Figure 13. Tips for the user
Снижение утомляемости в случае, когда пользователь держит устройство в руках
Most applications will use the device with both active and inactive camera modes. (These two modes differ as follows: the camera works in the active mode when the user is holding a tablet in order to view the scene through the camera or for shooting; the camera works in the inactive mode when the user places the tablet and works with the contents on the screen, camera is off). To reduce user fatigue, it is necessary to understand how the user holds and uses the device in each of these modes, and choose the interaction zones accordingly. When using the camera in active mode, the user gets tired faster because he holds the device on weight, as shown in Fig. 14.

Figure 14. Using the device in active and inactive modes
Выбор подходящего режима для действия
The usage mode also directly determines the nature of interaction with the application through the user interface. In active mode, the user holds the device with both hands. Therefore, any visual elements of the application, such as buttons, should be in easily accessible places on the screen. Studies show that in such cases it is best to use the edges of the screen. Recommended touch zones are shown in fig. 15. In addition, in the active mode, the accuracy of the touch decreases, so the active mode is best suited for short-term shooting.

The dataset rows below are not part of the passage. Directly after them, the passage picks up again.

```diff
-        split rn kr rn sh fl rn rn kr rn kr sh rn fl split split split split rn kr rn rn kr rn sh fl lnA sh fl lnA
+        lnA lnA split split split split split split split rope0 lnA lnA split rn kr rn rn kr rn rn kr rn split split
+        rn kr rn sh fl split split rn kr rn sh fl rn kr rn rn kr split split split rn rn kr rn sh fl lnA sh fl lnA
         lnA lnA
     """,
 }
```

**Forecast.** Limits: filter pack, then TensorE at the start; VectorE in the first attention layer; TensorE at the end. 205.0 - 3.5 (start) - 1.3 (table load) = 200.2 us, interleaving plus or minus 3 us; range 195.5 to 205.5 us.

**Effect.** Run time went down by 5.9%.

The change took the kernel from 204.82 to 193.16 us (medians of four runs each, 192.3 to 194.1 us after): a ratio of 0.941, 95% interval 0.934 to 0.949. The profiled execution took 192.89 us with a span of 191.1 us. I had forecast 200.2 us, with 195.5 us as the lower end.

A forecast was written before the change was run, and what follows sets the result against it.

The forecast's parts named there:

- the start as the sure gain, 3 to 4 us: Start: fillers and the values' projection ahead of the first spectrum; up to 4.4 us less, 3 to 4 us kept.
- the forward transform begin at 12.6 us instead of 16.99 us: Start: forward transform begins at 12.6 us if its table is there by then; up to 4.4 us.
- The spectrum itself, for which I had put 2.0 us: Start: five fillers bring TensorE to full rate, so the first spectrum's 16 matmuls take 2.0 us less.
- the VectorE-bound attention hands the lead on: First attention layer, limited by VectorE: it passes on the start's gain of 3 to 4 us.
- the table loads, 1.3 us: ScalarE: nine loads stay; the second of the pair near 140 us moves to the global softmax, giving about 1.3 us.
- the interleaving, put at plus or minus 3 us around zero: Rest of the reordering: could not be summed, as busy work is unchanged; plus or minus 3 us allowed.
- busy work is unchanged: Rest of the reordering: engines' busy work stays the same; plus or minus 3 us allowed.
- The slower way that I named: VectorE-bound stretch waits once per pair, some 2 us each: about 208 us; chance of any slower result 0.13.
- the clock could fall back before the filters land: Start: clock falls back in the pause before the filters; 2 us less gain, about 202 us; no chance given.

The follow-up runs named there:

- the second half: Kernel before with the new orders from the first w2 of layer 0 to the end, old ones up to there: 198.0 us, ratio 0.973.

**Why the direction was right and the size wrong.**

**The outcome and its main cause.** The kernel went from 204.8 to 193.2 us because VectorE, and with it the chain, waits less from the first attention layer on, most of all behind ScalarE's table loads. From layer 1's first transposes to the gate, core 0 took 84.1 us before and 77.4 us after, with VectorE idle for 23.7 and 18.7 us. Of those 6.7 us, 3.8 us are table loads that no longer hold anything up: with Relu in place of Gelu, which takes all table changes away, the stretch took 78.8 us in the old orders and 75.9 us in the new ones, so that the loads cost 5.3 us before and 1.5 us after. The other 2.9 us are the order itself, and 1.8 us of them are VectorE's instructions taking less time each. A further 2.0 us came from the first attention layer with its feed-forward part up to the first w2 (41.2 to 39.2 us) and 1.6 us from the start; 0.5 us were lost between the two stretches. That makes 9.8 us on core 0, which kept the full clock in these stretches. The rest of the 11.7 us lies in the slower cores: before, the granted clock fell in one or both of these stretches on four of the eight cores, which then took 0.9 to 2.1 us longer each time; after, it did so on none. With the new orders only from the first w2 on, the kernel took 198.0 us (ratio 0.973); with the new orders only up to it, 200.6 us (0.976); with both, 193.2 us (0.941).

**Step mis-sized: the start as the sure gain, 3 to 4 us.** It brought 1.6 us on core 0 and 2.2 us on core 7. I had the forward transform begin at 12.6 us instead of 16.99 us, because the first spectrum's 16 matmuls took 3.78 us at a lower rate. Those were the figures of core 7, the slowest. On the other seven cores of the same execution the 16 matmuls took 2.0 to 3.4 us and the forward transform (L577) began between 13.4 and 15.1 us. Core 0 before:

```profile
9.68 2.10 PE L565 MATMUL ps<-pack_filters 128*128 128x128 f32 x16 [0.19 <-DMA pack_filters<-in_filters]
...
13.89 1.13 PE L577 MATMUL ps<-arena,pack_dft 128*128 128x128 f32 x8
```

On the contrary, in the inactive mode it is more convenient for the user to work with the device, the user interacts more precisely with the interface elements and can use the application for a long time.

Figure 15. Touch zones in active and inactive modes
API links in the SDK documentation
Conclusion
When developing applications using Intel® RealSense ™ technology, developers must take into account the needs and specifics of the end-user experience from the earliest stages. The recommendations given in this article will serve as the basis for solving some important problems of user interfaces and for implementing the necessary components in the code using the SDK.